Rugby World Cup 2023: all the rules for beginners

Rugby World Cup 2023 all the rules for beginners

The Rugby World Cup going to start from September 8 to October 28. To better understand the subtleties of this sport with often complex rules, we offer you a simplified summary of them, to know the basics.

Backward Passes

The first peculiarity of rugby is that players are forbidden to pass the ball in hand forward. They must therefore do so only to a partner located behind them, or on the same line. If the referee believes that the ball has moved to the front of the passer, he will whistle a foul, called “forward”. Ditto if a player drops it by clumsiness in front of him.

The Melee

Symbol of rugby, the scrum brings together the eight “forwards” of each team (the strongest players, whose number is between 1 and 8). Both packs must push to gain possession of the ball, which is introduced in the middle of the scrum. In the majority of cases, a scrum is whistled when one of the teams has committed a “forward”.

The Key

In rugby, the touch takes longer and mobilizes more players than in other sports. As with the scrum, they concern the “forwards” of each team, even if they are not all obliged to be present (the team that got the key decides the number). Each team organizes itself in line (called “the lineup”) and must make sure to lift one of the players (with the help of two teammates) so that he retrieves the ball, sent in the air.


Another peculiarity of rugby, the players in defense must stop the opposing attacker (the one who carries the ball) by making him fall to the ground. This is called a tackle. The goal is to grab the opponent with his arms and impact with the shoulder, to unbalance him. The tackle must be made between the ankles and shoulders. If it is too high, the referee whistles a foul and often distributes a card (yellow or red, depending on the severity). Similarly, it is forbidden to grab an opponent, make him take his feet off the ground, and turn him over to make him fall back (cathedral tackle). In this case, the expulsion is immediate.

The Ruck

When a player is tackled, he finds himself on the ground with his opponent. It is then enough for another player to intervene to try to take the ball or protect it (depending on his side) for a ruck to be reported. The game is not interrupted and both teams can compete for the ball without making a mistake (being on your knees, arriving on one side, being in the opposing camp…). This match situation, very frequently, is often the most complicated to understand because the players are entangled and give free rein to many interpretations of the rules.
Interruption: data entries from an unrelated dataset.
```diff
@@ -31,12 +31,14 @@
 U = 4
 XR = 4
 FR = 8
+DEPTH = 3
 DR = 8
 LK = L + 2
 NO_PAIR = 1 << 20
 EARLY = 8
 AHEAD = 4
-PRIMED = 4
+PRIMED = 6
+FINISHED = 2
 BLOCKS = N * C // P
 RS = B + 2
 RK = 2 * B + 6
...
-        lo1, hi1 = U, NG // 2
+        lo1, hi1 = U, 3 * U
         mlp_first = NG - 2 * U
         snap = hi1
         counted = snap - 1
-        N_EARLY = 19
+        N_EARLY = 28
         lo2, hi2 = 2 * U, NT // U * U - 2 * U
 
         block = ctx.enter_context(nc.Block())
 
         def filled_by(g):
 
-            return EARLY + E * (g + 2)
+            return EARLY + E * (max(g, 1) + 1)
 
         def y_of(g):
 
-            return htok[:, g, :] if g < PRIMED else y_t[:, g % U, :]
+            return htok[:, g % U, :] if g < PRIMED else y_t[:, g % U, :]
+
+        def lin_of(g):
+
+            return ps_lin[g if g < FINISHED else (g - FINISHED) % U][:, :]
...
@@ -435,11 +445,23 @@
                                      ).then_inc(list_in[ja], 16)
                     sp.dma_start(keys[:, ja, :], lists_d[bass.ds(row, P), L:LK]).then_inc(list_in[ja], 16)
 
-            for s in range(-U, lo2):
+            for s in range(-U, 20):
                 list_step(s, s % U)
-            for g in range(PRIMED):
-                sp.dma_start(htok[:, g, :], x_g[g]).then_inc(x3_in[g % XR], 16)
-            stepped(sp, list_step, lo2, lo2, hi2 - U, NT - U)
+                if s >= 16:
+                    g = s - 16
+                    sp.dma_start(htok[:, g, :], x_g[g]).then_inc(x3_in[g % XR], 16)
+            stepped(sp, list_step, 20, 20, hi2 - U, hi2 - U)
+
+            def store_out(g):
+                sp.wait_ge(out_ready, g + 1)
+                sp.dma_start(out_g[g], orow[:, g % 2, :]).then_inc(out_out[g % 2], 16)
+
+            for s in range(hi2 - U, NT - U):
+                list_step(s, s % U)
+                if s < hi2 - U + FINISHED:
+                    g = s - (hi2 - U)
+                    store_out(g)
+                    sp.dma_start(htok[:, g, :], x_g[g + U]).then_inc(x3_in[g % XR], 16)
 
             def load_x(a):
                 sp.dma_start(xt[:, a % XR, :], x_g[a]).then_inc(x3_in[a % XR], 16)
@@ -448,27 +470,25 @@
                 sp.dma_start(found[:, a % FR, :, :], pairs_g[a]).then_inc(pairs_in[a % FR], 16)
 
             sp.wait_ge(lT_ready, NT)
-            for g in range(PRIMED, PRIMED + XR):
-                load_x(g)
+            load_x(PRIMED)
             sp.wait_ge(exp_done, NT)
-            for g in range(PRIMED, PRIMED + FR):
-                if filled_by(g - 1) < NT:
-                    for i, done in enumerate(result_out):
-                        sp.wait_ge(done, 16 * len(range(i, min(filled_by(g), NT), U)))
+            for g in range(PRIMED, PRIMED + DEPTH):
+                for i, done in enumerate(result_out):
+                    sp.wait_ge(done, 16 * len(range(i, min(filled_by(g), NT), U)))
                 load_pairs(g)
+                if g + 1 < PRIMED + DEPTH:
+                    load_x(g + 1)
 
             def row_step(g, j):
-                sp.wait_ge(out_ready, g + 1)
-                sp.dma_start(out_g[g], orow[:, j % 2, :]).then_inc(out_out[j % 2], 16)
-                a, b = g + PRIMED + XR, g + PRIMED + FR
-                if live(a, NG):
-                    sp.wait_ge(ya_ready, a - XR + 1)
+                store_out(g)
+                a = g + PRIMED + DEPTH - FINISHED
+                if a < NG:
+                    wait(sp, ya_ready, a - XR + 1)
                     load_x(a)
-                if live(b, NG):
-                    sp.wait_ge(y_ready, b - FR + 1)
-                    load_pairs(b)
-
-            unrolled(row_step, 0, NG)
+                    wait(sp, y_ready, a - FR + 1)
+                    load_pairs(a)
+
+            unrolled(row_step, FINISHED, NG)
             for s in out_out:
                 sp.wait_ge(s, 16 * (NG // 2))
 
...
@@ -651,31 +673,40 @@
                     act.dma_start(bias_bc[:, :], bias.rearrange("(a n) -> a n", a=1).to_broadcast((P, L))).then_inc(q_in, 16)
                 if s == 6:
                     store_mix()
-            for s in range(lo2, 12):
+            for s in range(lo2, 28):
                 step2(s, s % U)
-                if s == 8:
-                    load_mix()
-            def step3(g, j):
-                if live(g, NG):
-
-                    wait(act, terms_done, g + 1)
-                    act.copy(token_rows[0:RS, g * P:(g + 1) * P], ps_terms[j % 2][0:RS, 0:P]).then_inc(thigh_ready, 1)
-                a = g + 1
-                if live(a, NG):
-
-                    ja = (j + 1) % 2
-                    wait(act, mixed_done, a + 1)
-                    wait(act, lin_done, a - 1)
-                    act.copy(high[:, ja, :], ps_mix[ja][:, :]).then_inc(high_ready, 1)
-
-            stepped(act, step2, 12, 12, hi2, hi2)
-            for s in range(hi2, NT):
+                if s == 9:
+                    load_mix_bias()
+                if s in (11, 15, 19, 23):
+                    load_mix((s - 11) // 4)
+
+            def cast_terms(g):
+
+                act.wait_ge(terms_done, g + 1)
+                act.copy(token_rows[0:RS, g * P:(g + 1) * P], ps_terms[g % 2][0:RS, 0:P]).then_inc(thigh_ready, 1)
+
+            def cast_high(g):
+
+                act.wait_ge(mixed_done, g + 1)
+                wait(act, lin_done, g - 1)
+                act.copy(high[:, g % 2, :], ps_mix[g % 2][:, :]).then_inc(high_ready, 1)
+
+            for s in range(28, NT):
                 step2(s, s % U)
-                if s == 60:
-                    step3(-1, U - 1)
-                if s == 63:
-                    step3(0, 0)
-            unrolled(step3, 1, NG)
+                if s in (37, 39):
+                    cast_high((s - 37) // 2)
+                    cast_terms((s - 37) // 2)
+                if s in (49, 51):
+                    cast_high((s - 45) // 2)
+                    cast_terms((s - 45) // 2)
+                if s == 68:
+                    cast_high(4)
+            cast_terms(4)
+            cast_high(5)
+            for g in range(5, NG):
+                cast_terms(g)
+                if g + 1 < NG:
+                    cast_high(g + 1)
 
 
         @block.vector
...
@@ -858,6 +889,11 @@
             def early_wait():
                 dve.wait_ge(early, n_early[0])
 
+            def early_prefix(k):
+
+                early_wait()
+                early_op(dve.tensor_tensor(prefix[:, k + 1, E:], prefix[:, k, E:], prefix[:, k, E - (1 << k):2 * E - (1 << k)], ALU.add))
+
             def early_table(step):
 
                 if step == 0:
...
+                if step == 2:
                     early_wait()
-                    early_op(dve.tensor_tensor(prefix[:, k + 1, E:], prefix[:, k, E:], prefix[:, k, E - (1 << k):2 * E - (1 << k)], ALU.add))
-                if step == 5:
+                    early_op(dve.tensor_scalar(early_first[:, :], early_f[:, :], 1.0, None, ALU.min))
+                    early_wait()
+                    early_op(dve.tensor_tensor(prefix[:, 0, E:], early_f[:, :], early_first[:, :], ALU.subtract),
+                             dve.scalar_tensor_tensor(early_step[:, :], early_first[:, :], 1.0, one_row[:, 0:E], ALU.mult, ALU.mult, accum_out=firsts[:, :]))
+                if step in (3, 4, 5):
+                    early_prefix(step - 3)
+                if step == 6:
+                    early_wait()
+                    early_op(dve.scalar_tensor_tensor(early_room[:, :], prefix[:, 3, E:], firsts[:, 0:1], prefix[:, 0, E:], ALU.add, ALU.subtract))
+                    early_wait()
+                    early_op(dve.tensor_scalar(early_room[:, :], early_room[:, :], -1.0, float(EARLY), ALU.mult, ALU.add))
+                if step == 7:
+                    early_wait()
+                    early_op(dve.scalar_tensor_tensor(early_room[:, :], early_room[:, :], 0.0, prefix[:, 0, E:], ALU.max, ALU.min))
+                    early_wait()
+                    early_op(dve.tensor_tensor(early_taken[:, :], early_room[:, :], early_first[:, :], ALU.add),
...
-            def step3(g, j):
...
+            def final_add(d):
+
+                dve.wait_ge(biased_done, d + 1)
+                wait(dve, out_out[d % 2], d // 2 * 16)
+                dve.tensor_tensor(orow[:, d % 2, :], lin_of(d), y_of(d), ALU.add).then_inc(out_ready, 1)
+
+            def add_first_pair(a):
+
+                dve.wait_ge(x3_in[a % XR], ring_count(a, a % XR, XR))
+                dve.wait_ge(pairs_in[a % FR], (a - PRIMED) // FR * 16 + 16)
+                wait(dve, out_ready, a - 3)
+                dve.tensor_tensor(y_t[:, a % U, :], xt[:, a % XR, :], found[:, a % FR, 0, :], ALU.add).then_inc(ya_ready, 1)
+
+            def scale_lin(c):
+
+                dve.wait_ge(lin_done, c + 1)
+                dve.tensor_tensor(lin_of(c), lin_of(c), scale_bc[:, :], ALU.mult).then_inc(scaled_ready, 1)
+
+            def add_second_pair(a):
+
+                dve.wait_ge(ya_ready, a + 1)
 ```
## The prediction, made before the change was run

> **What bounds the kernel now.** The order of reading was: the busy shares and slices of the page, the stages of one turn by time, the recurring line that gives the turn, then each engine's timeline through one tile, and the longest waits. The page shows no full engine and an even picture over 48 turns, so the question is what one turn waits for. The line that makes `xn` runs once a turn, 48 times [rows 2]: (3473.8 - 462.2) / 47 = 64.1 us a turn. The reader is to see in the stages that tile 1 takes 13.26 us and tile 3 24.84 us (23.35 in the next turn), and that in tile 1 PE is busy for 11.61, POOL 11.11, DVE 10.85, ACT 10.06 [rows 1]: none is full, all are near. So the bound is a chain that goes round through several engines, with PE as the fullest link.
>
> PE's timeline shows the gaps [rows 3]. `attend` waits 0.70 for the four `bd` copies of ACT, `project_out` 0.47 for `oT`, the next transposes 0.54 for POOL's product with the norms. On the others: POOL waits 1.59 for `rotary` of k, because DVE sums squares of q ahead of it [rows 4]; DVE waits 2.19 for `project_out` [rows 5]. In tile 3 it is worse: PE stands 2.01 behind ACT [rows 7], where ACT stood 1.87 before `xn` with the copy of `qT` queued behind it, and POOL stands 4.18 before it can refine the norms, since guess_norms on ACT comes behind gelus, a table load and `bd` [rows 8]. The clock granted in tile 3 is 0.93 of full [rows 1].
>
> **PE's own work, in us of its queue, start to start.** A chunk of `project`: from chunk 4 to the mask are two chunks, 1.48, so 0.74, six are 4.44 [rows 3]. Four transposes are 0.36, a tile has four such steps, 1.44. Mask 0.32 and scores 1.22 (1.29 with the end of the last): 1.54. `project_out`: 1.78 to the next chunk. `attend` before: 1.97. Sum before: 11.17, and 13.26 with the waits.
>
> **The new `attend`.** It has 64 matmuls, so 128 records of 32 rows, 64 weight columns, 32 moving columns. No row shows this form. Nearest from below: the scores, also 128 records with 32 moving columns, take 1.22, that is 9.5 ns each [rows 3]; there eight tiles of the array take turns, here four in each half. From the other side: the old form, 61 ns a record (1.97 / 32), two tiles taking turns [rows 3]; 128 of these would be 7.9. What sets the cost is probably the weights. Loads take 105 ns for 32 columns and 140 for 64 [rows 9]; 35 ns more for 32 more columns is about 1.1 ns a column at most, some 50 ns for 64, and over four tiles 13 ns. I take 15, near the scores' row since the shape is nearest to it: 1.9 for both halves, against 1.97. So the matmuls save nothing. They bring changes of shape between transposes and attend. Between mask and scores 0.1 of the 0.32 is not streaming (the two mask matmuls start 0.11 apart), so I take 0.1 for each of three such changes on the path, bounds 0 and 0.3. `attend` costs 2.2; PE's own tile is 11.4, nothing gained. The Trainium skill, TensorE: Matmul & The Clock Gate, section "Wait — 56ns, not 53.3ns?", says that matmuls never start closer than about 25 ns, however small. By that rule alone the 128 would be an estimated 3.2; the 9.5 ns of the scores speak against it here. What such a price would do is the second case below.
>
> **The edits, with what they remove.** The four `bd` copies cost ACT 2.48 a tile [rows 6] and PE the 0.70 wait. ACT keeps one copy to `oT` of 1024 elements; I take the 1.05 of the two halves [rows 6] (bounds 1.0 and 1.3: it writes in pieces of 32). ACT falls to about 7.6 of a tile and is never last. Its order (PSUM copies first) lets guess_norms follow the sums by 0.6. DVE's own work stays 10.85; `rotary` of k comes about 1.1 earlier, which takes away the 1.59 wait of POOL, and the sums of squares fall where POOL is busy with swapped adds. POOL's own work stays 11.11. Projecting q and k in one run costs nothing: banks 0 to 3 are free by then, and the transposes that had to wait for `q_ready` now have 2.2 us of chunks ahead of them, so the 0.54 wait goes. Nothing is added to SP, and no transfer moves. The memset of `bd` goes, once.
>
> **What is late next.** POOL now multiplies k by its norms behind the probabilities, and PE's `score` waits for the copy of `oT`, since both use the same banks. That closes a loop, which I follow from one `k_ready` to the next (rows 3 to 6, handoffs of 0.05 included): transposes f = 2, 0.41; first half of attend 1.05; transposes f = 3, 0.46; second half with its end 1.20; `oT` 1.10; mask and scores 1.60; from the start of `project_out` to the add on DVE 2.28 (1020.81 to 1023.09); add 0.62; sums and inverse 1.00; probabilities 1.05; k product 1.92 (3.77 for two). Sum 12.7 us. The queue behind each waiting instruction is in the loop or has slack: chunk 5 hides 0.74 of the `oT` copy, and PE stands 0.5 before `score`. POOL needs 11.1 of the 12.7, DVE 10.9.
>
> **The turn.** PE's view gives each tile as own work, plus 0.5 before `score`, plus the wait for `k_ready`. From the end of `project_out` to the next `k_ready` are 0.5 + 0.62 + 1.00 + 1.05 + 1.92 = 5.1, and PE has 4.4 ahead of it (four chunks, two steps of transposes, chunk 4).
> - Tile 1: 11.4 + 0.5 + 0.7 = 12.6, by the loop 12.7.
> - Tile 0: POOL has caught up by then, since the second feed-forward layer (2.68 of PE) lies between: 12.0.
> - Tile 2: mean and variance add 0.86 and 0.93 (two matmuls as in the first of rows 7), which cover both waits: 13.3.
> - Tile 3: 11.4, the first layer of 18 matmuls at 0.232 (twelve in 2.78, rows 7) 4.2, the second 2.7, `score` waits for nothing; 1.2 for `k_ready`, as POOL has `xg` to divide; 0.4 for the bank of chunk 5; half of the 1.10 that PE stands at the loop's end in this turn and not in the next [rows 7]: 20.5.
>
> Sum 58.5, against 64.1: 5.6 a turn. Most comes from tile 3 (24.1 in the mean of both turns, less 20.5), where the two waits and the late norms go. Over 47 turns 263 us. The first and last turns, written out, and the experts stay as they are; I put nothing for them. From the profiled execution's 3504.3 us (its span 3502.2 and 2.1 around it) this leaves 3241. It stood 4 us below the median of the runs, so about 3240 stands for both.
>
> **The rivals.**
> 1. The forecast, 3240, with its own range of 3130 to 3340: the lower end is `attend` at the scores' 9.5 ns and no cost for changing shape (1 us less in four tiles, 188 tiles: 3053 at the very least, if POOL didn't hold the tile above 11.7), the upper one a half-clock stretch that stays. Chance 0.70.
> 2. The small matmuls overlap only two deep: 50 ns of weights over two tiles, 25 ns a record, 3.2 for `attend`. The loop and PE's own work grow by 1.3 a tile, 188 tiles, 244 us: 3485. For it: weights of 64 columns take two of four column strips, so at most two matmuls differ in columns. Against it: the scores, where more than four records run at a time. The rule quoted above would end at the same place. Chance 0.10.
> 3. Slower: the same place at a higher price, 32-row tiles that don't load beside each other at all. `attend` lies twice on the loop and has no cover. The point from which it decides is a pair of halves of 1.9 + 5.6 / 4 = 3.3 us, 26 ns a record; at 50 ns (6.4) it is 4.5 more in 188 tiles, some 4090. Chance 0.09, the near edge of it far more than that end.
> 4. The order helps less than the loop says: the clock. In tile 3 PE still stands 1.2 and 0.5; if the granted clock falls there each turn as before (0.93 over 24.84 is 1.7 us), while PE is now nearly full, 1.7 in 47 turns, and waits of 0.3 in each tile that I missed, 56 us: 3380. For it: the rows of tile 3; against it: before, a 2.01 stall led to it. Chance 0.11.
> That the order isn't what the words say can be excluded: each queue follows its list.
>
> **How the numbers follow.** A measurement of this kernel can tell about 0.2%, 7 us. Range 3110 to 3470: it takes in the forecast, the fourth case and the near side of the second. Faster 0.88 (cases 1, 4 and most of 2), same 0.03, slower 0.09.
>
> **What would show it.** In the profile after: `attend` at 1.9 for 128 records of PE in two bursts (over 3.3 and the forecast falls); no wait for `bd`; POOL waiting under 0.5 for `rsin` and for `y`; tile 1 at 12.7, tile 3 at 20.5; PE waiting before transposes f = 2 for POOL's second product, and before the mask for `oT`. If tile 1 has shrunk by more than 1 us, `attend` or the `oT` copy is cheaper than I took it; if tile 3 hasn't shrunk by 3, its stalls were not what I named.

Offside is the most common foul in rugby, as the possibilities of being caught by the referee are numerous. At each ruck, for example, the players in defense (who do not play the ball) must necessarily place themselves behind a fictitious line, symbolized by the feet of the last participant in the grouping. In the current game, the offside line no longer exists, unless a player is in front of a partner of the same team when the latter kicks the ball. In this case, the player placed in front must not make any play action until his teammate has overtaken him, under the penalty of being sanctioned.

The Game at The Foot

If rugby is a sport that is played with the hands, the use of the foot is not prohibited. On the contrary, it is even an important weapon for teams, to allow the ball to be sent back as far as possible in the opposing camp, or to surprise the defense. In the latter case, the players will make a small kick (see the gif, below) to try to recover the ball, or a candle (ball very high in the sky), to put pressure on the opposing team.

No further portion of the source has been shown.